Sat Apr 16 15:19:40 CDT 2011

Plan to punt to the filesystem on stroage, under the assumption that the filesystem is going to do all things I/O better than I can do in Node.js.

That is, no attempt to split a file into partitions. I will create a file for each tier of the tree.

With this, it gets much easier to think about safely writing data. If I have a dozen dirty pages, I can write them out to temp files, then unlink the existing file and rename the temp file.

Or, I could descide that each tier is really a log, and the contents are not sorted in file. Then I can can append records to each file, and delete records by appending a delete operation. The contents are sorted as the tier is read into memory.

That strategy presumes that a failed append will not corrupt the entire file.

That strategy also requires an occasional cleanup, but it also permits tiers with keys and contents of arbitrary length, making for clustered indexes and the like.

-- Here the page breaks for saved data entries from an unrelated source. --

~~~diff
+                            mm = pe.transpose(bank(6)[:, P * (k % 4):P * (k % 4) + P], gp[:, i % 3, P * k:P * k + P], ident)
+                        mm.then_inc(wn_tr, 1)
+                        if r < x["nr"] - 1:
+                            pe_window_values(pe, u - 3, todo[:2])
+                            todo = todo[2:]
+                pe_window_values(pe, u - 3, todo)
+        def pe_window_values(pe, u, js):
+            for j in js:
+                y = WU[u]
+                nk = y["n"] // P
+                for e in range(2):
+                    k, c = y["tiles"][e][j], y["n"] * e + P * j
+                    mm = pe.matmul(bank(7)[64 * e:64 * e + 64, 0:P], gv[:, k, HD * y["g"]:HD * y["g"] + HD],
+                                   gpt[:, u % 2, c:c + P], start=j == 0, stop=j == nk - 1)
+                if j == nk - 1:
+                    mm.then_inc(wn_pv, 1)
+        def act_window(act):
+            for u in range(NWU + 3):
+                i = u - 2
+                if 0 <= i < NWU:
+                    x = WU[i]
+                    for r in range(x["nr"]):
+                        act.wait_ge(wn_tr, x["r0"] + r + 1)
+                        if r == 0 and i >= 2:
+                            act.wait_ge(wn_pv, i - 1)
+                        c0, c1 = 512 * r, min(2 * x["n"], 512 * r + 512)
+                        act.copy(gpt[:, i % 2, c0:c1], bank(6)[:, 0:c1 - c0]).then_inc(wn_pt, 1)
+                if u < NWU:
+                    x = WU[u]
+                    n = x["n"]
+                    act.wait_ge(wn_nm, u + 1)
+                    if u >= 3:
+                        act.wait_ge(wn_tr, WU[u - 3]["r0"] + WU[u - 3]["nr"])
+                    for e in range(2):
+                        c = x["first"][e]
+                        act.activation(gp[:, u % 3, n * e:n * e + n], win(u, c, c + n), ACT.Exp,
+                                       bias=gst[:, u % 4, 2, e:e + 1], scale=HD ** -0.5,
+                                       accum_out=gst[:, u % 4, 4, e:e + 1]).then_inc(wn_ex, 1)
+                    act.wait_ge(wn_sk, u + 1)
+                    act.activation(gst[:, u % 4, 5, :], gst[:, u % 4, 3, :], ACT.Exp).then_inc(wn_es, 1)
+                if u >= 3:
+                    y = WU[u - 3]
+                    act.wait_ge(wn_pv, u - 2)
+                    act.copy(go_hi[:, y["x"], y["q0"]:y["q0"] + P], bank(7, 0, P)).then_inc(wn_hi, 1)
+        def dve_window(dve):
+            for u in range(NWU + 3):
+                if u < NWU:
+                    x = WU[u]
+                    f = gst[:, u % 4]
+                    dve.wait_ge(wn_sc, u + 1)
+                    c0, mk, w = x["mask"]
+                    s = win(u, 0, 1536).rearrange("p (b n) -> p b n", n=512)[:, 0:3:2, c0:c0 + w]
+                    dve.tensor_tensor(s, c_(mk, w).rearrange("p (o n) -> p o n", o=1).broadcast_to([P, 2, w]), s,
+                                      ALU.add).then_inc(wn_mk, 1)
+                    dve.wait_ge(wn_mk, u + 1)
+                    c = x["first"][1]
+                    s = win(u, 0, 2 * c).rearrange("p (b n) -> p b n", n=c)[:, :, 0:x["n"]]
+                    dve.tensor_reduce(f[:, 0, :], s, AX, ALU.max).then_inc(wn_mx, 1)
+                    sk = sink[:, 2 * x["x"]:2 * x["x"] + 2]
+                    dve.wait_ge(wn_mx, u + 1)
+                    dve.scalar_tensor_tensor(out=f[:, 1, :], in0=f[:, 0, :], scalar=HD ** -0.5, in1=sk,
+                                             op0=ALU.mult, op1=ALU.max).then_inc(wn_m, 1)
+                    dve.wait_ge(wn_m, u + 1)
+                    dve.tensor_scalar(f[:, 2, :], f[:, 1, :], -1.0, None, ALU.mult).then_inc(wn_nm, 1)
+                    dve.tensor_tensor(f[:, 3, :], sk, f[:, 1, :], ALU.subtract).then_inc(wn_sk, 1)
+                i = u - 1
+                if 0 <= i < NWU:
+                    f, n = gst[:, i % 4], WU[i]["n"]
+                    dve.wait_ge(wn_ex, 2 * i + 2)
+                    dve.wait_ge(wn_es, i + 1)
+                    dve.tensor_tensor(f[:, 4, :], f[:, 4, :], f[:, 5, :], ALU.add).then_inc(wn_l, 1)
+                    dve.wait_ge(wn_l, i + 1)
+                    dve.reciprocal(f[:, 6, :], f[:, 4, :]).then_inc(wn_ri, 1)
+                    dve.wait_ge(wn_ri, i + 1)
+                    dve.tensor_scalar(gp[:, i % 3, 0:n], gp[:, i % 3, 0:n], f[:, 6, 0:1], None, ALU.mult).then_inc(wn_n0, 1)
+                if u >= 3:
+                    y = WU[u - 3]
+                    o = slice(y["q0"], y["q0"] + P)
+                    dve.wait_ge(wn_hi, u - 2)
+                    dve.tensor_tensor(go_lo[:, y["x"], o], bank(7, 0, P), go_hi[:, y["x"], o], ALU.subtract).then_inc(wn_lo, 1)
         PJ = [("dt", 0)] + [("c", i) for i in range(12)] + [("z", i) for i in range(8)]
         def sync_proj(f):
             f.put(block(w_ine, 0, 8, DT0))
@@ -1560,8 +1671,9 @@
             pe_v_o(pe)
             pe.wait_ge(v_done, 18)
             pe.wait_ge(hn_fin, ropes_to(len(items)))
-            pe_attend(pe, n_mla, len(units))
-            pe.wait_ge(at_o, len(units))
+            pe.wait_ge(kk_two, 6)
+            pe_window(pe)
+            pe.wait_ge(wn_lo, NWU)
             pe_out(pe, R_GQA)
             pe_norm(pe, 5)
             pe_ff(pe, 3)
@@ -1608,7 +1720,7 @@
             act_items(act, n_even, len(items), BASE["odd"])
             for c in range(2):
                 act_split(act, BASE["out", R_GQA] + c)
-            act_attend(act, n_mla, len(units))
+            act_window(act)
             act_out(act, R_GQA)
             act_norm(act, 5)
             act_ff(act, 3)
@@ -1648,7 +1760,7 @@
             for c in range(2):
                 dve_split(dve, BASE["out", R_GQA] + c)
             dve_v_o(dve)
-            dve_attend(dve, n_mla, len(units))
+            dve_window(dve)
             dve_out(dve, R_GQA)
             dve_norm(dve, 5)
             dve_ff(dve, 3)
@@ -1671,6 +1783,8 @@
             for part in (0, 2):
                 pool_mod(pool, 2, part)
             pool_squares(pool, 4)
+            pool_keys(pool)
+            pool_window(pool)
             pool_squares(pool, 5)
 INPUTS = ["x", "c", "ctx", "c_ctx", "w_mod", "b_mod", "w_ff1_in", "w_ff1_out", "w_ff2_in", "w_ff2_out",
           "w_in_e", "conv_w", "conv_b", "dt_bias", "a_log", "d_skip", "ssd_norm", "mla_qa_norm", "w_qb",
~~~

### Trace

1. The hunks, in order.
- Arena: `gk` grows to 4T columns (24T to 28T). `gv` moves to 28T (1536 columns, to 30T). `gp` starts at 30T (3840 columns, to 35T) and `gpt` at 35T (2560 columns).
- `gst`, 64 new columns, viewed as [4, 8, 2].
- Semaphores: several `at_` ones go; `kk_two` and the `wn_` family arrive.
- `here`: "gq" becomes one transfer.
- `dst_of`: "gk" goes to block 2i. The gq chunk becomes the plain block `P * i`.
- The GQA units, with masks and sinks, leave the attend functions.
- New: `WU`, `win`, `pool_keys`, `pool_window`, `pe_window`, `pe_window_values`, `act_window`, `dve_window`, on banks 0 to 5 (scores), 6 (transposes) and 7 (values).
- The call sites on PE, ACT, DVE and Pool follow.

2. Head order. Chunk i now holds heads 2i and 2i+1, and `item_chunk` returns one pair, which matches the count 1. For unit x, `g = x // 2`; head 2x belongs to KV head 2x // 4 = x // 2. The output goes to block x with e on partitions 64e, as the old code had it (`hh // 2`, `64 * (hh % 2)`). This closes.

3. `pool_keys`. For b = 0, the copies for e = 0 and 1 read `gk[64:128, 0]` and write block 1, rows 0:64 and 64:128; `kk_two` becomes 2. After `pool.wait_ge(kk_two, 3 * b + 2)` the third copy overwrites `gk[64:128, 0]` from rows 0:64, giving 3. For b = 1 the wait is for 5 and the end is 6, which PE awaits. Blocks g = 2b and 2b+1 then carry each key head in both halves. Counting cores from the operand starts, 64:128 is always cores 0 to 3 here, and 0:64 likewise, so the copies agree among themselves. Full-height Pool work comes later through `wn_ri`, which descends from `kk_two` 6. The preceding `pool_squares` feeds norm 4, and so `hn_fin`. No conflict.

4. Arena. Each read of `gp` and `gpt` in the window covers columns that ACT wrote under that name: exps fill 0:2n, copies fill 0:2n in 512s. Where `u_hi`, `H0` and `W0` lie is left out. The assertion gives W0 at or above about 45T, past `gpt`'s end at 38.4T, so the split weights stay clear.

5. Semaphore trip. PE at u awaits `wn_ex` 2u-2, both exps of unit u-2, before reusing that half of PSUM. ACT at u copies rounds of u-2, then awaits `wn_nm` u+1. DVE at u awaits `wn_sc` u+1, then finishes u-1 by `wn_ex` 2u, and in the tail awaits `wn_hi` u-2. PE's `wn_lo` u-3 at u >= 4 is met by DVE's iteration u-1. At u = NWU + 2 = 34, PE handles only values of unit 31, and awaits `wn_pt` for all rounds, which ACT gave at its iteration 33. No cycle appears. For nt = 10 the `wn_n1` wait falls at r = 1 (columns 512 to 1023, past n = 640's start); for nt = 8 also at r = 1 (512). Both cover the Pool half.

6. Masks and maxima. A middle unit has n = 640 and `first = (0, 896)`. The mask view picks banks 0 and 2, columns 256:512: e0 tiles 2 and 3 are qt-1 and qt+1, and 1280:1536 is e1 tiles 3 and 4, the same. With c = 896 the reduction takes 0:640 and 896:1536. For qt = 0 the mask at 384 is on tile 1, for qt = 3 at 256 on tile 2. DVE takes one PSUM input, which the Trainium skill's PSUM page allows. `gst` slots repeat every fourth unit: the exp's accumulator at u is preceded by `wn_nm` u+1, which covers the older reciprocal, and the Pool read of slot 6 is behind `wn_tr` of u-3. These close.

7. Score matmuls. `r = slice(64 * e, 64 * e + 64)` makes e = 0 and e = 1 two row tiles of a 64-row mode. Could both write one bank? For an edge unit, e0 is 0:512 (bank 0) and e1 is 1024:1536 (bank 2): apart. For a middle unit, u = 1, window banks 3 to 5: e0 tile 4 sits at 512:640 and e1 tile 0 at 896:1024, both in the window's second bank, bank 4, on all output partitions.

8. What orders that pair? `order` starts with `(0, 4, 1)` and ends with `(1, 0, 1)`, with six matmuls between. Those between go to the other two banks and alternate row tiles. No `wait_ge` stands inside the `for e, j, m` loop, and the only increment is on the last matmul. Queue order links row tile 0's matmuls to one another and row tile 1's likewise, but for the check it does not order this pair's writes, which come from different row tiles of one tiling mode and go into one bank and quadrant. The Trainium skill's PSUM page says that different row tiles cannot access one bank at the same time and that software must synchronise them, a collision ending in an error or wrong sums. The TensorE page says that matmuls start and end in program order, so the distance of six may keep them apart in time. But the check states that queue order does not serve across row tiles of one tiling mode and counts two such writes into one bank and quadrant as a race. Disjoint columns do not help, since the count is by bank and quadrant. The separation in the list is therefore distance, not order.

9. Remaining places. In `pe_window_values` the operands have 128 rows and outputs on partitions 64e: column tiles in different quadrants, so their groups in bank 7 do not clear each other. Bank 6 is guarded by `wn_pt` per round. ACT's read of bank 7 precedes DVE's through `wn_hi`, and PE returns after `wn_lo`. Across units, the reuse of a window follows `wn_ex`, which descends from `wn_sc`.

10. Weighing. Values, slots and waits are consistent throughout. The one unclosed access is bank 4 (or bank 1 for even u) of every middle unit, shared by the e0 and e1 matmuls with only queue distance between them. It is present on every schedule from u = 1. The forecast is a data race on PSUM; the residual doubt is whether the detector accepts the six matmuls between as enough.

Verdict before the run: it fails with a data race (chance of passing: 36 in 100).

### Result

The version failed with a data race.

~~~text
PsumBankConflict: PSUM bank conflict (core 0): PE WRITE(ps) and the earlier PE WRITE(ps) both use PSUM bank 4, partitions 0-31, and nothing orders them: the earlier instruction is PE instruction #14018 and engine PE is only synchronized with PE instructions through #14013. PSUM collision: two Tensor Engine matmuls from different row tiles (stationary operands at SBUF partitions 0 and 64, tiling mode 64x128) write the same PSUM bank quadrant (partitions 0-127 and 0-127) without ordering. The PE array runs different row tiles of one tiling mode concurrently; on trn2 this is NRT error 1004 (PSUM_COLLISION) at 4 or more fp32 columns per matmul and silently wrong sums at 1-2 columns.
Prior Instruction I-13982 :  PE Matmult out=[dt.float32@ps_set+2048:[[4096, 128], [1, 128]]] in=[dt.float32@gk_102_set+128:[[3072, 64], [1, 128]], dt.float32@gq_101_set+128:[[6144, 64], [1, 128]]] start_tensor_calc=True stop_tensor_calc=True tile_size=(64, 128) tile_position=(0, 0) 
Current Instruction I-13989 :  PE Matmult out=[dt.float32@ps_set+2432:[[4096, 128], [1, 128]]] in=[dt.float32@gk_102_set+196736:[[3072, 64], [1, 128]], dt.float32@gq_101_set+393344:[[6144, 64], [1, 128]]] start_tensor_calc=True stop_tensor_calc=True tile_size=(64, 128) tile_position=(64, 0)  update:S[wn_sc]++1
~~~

The implementation comes close to being a write ahead log in itself. Each append can have a nanosecond timestmap and the last record can have a flag saying it is the last record for the batch. Then we only have to write the tiers from the bottom up, so that this okay flag is actually in top most record written. To determine if a record wrote correctly, we keep a lookup of the okay timestamps at each level. We need to then keep a path to give to the I/O strategy on the way down. That I/O strategy would have to keep track of a next mutation number, and why not just log it when you log everything else?

There was no way for me to think this way when I was implementing in Java.

To vacuum a tier, write out the compressed contents into a new tier with the name tier.tmp. If there is a hard shutdown at this point, on startup discard the temporary tier. When the temp file is witten unlink the original. If there is a hard shutdown now, the missing original tells us that the temp is ready to be put in place. Rename the temp file to the primary file.

Wed Apr 13 03:22:04 CDT 2011

Dear diary,

The threaded version used a read write lock and locked on the way down. Readers can pass through other readers locks, but wait in writers. Writers wait on any lock. The evented version can do the same thing, really, but you'd have to be clever about callbacks. A reader would find a tier that has something going on and would hang a callback in a queue associated with that their and give up the main thread.

All this callbackery is going to be fragile. If there is some problem, the callbacks will all get flushed with an error.